#### Your task:
Copy each line below in which the string "named" occurs.

#### Dataset items:

++++++++++++++++++++

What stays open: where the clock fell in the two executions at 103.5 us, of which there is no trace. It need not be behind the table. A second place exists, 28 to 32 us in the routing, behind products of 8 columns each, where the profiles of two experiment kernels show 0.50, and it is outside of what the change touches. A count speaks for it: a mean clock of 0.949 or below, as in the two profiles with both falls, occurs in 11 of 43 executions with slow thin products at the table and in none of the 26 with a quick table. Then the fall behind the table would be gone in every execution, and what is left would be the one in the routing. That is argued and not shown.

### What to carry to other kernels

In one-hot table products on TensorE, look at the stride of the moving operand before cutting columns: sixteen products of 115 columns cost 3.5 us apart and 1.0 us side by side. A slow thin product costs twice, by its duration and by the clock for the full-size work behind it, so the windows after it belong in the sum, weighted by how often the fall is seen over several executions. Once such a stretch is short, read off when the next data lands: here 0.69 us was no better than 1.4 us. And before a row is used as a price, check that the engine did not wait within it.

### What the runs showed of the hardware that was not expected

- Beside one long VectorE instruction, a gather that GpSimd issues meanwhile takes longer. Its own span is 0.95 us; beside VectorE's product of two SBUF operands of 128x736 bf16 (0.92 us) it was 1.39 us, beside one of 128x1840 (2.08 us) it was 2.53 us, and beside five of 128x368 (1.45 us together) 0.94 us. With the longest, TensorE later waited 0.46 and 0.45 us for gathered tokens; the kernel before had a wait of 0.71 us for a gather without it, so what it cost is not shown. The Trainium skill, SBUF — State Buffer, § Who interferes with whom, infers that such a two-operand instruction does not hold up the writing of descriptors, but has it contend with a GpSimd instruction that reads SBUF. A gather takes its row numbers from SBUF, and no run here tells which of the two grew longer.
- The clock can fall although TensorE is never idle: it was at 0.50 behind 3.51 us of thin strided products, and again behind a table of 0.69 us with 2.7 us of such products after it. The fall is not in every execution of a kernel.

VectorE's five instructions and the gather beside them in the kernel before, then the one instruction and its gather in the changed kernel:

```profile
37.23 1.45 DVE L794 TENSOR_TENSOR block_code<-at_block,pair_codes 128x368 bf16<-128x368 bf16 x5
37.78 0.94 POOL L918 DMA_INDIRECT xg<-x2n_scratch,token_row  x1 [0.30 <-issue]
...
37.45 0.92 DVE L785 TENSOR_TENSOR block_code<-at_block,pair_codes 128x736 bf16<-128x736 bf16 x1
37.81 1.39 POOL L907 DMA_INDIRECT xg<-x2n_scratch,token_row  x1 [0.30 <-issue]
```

++++++++++++++++++++

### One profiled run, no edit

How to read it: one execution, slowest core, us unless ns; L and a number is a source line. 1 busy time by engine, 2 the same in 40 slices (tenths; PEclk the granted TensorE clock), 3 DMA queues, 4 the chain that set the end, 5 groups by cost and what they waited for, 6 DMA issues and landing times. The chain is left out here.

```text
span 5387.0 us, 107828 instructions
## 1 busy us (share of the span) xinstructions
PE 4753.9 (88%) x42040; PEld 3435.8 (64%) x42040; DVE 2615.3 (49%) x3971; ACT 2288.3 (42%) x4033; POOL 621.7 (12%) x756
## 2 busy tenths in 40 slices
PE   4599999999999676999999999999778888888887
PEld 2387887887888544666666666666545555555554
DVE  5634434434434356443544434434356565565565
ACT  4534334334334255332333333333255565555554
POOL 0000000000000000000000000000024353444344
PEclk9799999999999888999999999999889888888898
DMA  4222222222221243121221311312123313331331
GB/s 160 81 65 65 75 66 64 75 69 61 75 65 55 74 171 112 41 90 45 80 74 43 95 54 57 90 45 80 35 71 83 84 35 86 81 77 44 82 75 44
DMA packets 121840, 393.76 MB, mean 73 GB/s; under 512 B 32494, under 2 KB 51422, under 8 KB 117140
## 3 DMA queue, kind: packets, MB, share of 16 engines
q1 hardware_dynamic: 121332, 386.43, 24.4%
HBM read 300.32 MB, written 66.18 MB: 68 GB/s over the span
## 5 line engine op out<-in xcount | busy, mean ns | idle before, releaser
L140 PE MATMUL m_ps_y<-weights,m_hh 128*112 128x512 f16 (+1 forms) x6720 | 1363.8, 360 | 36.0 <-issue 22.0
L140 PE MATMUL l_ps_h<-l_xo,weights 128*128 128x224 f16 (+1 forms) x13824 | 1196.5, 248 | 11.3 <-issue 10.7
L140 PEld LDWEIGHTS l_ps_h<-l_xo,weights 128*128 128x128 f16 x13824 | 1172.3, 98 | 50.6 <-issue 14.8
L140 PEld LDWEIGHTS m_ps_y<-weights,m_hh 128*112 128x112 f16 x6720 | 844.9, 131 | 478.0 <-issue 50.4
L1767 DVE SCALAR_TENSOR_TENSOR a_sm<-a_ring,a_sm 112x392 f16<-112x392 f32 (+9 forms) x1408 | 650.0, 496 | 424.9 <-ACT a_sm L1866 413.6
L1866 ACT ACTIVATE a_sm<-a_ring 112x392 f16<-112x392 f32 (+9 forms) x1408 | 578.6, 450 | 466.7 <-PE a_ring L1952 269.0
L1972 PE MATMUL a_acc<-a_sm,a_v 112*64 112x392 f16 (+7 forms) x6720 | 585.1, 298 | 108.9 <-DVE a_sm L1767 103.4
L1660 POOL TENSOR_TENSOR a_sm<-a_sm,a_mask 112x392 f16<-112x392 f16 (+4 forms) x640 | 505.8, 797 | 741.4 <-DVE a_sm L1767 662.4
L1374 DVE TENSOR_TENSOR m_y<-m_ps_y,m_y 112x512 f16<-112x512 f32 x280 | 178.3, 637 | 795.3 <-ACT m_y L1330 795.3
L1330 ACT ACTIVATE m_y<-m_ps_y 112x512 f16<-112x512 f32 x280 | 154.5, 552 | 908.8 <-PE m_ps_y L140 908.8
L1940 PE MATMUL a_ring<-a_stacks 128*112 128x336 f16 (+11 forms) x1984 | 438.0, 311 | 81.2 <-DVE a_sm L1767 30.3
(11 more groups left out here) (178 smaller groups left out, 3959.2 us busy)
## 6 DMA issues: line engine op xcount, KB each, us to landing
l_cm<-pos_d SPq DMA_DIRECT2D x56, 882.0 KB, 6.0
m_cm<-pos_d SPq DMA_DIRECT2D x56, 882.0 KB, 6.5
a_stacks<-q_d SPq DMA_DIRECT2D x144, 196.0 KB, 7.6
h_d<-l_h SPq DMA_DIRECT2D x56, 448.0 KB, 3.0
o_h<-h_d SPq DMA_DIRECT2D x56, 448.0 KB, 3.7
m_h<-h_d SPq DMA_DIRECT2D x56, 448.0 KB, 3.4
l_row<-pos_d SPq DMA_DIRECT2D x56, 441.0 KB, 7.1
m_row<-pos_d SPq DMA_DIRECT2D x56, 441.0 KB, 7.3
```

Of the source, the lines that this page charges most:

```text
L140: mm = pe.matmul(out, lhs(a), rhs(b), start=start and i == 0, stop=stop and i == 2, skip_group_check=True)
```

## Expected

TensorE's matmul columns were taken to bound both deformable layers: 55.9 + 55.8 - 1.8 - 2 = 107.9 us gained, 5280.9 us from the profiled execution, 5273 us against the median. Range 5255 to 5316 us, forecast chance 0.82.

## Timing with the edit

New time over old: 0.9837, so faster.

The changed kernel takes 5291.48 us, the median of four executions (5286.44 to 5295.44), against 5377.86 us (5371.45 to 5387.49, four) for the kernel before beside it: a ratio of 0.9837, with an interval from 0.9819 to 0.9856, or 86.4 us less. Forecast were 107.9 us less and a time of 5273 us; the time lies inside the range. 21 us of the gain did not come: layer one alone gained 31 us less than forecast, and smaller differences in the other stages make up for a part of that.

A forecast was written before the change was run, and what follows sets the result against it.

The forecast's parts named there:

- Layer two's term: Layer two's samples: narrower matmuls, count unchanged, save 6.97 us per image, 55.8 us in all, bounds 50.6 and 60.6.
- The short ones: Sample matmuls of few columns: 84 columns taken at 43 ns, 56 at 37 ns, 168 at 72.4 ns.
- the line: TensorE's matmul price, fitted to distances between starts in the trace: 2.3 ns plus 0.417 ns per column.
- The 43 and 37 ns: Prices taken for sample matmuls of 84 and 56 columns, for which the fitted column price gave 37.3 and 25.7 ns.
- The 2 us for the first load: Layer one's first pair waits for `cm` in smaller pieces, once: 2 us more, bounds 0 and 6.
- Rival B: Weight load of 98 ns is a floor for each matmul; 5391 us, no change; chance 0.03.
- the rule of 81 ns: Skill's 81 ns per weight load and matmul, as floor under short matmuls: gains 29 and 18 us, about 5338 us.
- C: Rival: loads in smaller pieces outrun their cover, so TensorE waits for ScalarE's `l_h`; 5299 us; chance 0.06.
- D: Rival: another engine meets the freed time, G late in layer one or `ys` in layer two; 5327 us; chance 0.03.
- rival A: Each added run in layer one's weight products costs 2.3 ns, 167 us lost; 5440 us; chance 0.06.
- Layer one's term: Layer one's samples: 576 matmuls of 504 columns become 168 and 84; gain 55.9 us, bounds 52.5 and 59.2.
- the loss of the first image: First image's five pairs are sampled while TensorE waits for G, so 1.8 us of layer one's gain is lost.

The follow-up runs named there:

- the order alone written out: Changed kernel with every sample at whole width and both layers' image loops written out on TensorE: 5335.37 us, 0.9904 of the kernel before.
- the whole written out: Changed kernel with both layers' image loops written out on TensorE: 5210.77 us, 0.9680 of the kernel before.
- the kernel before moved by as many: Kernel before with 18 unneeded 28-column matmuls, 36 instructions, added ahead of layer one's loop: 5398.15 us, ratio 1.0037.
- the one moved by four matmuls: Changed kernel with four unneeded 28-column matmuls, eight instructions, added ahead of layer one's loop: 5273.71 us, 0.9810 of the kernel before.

++++++++++++++++++++

#### Task response:
The forecast's parts named there:
The follow-up runs named there:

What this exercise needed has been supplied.